Tech

OpenAI, Nvidia adopt Google’s SynthID watermarking for AI content

Google expands its SynthID technology beyond its own ecosystem, with Nvidia and OpenAI integrating the watermark into their AI outputs, while detection tools roll out across Chrome and Pixel devices.

Author
Owen Mercer
Markets and Finance Editor
Published
Draft
Source: Ars Technica · original
Google's SynthID AI watermarking tech is being adopted by OpenAI, Nvidia, and more
Tech giants integrate digital fingerprinting into foundation models and image generators

Google has announced that its SynthID AI content watermarking technology is being adopted by a growing list of external partners, including OpenAI, Nvidia, Kakao, and ElevenLabs. The move marks a significant expansion for the digital watermarking system, which embeds invisible markers into the pixels of images and videos, or the waveform of audio, designed to remain robust against compression, cropping, or rotation. Nvidia will implement the technology in its Cosmos world foundation models, while OpenAI will apply it to images generated by its GPT-2 model.

The adoption comes as Google seeks to distinguish authentic content from synthetic media in an era where AI-generated imagery and audio have become increasingly realistic. Google DeepMind scientist Pushmeet Kohli noted that the team conducted extensive research to ensure SynthID is difficult to remove, even when content undergoes various transformations.
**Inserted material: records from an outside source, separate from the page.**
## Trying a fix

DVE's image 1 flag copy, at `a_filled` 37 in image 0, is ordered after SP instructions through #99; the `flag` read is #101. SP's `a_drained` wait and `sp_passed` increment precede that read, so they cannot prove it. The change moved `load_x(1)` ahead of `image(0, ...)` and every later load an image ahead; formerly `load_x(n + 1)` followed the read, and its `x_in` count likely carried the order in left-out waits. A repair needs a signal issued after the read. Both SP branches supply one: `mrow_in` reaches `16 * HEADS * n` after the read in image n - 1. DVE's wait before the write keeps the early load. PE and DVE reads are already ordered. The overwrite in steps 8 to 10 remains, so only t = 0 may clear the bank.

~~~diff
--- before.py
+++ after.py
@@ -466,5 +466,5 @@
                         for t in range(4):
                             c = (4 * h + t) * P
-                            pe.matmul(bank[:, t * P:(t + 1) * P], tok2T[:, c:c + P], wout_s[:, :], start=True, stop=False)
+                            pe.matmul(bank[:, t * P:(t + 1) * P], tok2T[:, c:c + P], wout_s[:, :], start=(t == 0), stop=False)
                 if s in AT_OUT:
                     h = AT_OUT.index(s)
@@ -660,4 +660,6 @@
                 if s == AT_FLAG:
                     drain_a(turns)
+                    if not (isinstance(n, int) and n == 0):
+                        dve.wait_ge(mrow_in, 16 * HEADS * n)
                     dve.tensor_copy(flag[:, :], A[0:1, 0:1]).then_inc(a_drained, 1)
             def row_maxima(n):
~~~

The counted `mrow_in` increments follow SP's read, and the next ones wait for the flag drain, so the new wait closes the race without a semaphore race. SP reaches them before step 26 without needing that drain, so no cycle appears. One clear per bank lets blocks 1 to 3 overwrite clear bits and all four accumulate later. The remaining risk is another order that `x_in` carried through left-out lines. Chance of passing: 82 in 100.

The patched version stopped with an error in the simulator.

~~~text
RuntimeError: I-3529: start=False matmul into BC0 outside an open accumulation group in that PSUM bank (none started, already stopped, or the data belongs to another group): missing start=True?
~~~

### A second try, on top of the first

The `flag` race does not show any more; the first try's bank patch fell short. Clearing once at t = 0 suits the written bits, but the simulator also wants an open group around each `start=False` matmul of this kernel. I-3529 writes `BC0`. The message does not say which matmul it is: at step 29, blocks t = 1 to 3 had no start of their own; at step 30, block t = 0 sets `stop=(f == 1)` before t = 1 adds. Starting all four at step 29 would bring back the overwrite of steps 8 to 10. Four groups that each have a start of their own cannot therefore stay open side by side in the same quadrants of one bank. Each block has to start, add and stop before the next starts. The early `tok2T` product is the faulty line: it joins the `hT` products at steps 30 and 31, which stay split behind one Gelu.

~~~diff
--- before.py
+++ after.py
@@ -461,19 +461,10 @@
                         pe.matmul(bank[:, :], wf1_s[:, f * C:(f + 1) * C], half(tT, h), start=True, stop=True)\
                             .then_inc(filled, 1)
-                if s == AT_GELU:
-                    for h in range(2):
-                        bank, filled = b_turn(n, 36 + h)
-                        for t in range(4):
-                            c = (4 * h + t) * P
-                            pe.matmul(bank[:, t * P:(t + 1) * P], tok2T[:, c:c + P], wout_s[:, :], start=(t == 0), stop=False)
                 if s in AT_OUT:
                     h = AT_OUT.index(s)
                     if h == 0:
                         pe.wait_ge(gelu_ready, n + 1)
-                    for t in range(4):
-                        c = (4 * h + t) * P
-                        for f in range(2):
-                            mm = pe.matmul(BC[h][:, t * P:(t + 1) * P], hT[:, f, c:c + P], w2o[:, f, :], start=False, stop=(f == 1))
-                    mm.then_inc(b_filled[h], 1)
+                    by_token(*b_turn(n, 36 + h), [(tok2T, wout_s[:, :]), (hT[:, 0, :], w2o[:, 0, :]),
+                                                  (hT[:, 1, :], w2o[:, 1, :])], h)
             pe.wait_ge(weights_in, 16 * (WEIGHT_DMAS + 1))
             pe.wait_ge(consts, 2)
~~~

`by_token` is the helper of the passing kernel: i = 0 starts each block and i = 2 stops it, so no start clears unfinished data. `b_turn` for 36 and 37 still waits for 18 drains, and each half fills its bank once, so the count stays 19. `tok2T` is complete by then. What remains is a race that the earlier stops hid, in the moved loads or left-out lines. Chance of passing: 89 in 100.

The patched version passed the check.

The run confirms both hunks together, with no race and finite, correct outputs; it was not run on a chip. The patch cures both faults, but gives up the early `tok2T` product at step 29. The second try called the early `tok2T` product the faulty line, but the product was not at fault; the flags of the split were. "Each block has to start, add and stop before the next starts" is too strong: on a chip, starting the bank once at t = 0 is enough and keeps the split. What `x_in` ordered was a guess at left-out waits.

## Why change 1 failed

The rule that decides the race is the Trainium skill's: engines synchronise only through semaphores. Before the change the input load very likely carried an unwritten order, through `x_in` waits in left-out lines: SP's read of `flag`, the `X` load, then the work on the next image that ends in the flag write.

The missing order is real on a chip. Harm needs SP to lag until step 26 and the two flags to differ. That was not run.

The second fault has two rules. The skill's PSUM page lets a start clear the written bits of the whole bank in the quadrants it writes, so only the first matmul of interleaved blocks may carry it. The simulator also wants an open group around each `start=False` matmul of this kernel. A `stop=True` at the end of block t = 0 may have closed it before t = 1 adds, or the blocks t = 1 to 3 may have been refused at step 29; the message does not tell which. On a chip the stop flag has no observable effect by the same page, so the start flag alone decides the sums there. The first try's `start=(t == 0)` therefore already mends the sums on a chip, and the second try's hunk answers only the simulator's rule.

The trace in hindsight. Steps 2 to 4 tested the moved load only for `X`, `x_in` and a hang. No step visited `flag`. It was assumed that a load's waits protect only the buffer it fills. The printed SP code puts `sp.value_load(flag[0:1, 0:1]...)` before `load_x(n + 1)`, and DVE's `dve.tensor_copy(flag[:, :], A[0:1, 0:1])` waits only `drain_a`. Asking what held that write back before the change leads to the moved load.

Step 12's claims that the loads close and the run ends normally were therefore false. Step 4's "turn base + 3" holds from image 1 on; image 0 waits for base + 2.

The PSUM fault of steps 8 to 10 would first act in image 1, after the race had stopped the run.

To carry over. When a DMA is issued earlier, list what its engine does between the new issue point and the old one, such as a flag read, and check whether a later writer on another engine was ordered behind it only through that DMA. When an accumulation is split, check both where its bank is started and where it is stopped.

While some users have claimed to find methods for removing the hidden patterns, Google contends that these bypasses do not function reliably against the current iteration of the technology.
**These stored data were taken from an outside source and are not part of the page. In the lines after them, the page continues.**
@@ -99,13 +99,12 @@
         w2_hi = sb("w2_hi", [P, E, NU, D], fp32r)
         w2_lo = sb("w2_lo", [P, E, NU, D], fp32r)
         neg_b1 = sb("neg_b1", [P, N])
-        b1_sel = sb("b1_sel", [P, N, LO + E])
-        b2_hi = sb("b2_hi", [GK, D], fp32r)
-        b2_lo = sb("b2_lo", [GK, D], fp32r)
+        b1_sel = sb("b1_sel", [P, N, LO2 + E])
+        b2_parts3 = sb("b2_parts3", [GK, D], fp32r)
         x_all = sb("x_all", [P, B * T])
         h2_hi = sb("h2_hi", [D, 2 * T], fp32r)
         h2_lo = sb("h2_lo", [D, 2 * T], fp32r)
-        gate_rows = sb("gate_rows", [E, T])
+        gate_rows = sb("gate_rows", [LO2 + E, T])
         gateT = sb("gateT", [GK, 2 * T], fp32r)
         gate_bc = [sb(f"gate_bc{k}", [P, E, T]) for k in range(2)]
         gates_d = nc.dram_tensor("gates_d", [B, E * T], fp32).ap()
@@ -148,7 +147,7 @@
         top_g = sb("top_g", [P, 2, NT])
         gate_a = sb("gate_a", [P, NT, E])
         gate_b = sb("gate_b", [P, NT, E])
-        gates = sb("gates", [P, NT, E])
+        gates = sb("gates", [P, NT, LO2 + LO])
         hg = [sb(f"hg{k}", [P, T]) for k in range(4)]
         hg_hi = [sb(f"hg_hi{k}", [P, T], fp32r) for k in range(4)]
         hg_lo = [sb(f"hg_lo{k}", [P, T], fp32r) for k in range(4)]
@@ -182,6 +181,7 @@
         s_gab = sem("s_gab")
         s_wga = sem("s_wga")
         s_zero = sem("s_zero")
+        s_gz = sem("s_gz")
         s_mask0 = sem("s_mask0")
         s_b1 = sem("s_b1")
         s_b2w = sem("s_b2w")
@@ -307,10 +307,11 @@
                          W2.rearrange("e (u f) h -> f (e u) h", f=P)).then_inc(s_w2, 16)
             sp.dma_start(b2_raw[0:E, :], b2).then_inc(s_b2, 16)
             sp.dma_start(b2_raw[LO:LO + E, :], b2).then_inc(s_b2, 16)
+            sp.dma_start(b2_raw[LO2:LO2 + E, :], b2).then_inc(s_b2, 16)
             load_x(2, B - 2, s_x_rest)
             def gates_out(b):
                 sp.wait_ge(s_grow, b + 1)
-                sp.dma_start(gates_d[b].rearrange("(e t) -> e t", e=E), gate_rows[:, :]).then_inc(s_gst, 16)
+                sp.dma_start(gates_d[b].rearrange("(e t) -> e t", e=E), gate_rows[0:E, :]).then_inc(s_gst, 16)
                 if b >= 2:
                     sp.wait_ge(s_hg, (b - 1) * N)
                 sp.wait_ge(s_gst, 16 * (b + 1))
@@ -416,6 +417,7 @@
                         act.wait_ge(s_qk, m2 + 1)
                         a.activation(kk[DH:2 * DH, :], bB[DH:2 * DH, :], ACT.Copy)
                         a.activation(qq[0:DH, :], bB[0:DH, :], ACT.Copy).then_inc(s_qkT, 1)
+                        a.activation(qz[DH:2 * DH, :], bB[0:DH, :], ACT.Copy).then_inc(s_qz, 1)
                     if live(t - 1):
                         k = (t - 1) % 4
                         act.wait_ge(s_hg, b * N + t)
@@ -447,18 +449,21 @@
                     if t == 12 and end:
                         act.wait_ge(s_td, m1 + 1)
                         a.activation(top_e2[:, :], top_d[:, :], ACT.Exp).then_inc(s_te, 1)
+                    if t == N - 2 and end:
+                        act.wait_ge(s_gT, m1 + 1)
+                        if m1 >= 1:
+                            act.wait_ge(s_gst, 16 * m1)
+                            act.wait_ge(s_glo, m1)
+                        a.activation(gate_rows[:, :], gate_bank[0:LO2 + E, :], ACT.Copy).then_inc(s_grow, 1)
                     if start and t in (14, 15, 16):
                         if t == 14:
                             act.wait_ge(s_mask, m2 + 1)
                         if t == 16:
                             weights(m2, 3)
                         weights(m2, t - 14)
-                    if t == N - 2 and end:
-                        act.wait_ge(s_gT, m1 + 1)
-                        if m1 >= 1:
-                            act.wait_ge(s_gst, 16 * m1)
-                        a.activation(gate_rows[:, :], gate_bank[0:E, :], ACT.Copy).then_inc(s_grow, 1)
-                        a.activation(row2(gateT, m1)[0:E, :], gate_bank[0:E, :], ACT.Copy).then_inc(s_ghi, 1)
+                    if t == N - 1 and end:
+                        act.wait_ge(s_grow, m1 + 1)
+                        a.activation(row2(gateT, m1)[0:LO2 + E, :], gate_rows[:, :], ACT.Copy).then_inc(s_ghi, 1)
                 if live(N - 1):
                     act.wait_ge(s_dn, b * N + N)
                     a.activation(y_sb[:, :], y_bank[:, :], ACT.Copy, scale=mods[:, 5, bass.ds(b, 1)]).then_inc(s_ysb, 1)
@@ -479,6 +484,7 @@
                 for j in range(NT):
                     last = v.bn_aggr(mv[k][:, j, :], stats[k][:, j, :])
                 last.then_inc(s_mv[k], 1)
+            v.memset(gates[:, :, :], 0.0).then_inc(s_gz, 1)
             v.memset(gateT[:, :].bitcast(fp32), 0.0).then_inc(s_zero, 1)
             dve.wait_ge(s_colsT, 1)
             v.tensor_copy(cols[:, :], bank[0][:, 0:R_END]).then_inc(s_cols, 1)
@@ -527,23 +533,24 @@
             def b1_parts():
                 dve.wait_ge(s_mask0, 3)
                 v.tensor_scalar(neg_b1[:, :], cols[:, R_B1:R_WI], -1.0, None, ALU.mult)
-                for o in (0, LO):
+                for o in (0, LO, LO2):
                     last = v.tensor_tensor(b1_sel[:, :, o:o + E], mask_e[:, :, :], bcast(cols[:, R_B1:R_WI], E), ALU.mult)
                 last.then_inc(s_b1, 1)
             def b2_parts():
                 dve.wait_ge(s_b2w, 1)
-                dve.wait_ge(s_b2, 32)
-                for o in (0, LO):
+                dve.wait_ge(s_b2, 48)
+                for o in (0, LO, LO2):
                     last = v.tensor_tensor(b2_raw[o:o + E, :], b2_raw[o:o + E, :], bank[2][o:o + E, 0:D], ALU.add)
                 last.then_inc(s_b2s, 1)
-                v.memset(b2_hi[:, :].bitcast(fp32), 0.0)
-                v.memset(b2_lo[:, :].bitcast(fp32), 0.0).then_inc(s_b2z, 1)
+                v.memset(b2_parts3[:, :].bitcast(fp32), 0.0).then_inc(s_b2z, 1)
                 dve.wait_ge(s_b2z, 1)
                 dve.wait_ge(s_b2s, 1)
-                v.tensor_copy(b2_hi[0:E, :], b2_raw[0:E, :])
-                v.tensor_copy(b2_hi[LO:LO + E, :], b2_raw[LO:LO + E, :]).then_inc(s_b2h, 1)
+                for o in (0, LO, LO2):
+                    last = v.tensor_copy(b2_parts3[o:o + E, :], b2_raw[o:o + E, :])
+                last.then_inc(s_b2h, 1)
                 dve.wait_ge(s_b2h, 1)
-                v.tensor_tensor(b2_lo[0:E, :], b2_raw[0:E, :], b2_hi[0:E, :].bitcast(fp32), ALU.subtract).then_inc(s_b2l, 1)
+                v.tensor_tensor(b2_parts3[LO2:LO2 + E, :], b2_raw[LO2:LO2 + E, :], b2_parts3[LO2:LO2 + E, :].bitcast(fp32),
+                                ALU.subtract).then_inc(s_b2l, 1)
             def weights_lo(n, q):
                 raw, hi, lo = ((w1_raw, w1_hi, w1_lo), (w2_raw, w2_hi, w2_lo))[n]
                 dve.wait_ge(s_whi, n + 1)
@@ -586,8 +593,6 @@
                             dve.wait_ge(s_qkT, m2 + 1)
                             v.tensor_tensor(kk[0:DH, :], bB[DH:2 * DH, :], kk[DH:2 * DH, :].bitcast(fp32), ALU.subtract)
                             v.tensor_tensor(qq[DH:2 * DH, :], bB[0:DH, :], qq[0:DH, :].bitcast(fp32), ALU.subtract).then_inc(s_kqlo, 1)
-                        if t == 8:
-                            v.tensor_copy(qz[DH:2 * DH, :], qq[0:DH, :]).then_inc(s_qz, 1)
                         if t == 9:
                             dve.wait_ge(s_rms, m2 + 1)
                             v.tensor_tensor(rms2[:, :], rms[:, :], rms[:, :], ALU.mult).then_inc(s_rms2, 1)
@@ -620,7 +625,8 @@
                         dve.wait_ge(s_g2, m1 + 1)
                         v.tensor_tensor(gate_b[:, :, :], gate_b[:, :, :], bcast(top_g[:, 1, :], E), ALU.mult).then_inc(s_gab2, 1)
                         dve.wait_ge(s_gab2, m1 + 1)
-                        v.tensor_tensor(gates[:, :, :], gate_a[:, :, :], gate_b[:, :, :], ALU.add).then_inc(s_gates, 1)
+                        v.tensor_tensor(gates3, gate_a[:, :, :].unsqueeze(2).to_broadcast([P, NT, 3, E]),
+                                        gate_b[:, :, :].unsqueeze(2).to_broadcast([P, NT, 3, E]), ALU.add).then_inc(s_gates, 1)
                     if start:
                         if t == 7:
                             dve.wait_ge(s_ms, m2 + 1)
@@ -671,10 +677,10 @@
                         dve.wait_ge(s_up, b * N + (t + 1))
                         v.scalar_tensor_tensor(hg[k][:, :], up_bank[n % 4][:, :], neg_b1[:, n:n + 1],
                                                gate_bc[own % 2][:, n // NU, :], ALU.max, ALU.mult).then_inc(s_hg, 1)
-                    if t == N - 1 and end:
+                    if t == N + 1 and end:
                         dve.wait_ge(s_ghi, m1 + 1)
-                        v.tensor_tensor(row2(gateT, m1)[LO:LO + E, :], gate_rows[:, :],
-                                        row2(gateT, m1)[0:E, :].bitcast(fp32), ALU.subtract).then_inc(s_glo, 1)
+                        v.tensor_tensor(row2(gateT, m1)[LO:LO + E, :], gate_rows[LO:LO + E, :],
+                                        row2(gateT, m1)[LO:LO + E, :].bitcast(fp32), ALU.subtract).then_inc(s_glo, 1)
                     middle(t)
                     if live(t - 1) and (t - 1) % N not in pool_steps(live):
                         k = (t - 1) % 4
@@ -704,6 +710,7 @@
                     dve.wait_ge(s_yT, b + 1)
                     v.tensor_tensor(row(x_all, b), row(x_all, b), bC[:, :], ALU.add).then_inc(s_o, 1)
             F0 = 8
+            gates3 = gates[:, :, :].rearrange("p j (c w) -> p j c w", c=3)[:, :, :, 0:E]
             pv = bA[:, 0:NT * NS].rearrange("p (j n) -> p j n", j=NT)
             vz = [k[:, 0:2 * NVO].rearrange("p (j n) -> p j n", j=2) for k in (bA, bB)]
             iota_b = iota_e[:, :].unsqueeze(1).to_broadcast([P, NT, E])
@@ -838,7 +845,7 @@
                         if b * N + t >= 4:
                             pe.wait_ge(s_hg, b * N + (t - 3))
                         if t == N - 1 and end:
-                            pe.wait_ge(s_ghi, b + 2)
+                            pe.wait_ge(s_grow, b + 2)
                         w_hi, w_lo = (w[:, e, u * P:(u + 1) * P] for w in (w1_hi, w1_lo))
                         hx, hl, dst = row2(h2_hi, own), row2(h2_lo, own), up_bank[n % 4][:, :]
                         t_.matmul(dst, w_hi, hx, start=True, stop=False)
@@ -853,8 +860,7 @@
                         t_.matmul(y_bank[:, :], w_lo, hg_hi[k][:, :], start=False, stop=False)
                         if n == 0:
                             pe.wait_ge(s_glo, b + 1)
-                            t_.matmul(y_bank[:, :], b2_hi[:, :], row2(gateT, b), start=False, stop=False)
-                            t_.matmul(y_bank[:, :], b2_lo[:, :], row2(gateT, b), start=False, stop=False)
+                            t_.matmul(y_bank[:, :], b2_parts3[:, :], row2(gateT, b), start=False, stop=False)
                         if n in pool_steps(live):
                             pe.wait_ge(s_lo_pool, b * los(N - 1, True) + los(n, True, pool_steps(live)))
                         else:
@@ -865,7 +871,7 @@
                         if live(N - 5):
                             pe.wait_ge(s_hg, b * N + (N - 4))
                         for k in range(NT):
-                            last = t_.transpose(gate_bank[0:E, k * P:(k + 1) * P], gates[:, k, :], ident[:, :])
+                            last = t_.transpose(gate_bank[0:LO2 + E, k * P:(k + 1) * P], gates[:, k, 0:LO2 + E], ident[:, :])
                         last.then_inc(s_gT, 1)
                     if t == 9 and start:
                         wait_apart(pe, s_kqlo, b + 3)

Beyond third-party adoption, Google is deepening the integration of SynthID and C2PA metadata tagging into its own ecosystem. C2PA standards, which tag content with metadata describing its creation, are now being expanded to videos recorded on Pixel 8, 9, and 10 smartphones, with an update rolling out in the coming weeks. The company is also adding C2PA scanning to the Gemini chatbot, allowing users to ask the AI to explain a file’s provenance based on content labelling.

Detection capabilities are being woven directly into user-facing tools to simplify verification. SynthID detection will be integrated with Circle to Search, Lens, and AI Mode. Additionally, users will be able to share a tab in Chrome with the Gemini chatbot and ask “Is this AI” to receive a scan. These tools aim to provide immediate feedback on the authenticity of digital content without requiring users to leave their current browsing or search context.

A public API for SynthID is not yet available, a decision Google attributes to the need to prevent circumvention vectors. However, the company is preparing to launch a business-focused API as part of the Gemini Enterprise Agent Platform. This will allow trusted business partners to flag AI content more easily, enabling Google to refine the technology over the coming months as adoption scales across the wider technology sector.